» What you need to do: Search for the word "them" in the entries. Each line that holds it should be copied.

(Source records)
/---
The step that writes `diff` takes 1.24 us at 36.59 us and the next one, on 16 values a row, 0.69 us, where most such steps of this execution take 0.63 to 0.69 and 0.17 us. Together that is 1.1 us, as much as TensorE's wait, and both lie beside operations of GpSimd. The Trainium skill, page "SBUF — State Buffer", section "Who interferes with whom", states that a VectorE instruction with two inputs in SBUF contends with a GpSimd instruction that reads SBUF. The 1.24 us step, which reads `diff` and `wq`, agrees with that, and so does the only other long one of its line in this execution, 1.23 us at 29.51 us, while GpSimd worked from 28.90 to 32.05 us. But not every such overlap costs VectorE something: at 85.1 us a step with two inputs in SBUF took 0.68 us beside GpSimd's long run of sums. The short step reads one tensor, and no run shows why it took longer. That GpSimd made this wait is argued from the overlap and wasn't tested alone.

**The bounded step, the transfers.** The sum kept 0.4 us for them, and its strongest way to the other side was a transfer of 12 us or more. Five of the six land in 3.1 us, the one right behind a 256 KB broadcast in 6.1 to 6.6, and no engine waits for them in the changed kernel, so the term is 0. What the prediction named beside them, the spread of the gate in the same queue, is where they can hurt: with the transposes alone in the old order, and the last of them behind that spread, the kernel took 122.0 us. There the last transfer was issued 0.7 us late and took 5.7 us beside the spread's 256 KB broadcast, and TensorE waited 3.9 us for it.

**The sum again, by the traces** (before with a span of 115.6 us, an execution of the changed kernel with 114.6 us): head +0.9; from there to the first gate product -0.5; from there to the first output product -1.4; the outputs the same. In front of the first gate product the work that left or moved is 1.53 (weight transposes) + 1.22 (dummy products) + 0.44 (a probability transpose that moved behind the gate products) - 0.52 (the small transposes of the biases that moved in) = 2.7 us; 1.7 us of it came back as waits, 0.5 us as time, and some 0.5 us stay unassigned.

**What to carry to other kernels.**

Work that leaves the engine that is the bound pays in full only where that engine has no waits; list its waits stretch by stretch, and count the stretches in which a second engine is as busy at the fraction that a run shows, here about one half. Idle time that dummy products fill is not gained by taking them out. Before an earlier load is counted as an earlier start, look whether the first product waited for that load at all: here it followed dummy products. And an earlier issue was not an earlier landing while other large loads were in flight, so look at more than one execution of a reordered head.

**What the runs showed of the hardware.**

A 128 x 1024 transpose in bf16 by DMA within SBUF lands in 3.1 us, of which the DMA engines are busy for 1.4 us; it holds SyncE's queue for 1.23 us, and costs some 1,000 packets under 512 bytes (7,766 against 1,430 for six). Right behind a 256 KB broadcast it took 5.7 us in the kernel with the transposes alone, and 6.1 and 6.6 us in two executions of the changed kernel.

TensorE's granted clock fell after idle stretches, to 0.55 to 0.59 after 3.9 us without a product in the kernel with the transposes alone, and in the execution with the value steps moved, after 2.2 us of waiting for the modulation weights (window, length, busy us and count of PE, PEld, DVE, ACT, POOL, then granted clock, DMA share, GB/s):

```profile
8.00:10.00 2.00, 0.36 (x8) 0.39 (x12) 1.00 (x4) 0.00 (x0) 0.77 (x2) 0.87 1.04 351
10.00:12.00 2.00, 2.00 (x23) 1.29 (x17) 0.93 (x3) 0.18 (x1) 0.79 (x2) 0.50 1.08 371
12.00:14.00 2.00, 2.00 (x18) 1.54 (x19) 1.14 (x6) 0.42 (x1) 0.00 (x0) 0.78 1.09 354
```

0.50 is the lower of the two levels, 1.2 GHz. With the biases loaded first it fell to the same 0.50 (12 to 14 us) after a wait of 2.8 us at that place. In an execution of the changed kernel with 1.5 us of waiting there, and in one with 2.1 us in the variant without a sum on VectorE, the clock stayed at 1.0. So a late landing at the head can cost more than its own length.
\---
» Output for this exercise:
**The bounded step, the transfers.** The sum kept 0.4 us for them, and its strongest way to the other side was a transfer of 12 us or more. Five of the six land in 3.1 us, the one right behind a 256 KB broadcast in 6.1 to 6.6, and no engine waits for them in the changed kernel, so the term is 0. What the prediction named beside them, the spread of the gate in the same queue, is where they can hurt: with the transposes alone in the old order, and the last of them behind that spread, the kernel took 122.0 us. There the last transfer was issued 0.7 us late and took 5.7 us beside the spread's 256 KB broadcast, and TensorE waited 3.9 us for it.
Work that leaves the engine that is the bound pays in full only where that engine has no waits; list its waits stretch by stretch, and count the stretches in which a second engine is as busy at the fraction that a run shows, here about one half. Idle time that dummy products fill is not gained by taking them out. Before an earlier load is counted as an earlier start, look whether the first product waited for that load at all: here it followed dummy products. And an earlier issue was not an earlier landing while other large loads were in flight, so look at more than one execution of a reordered head.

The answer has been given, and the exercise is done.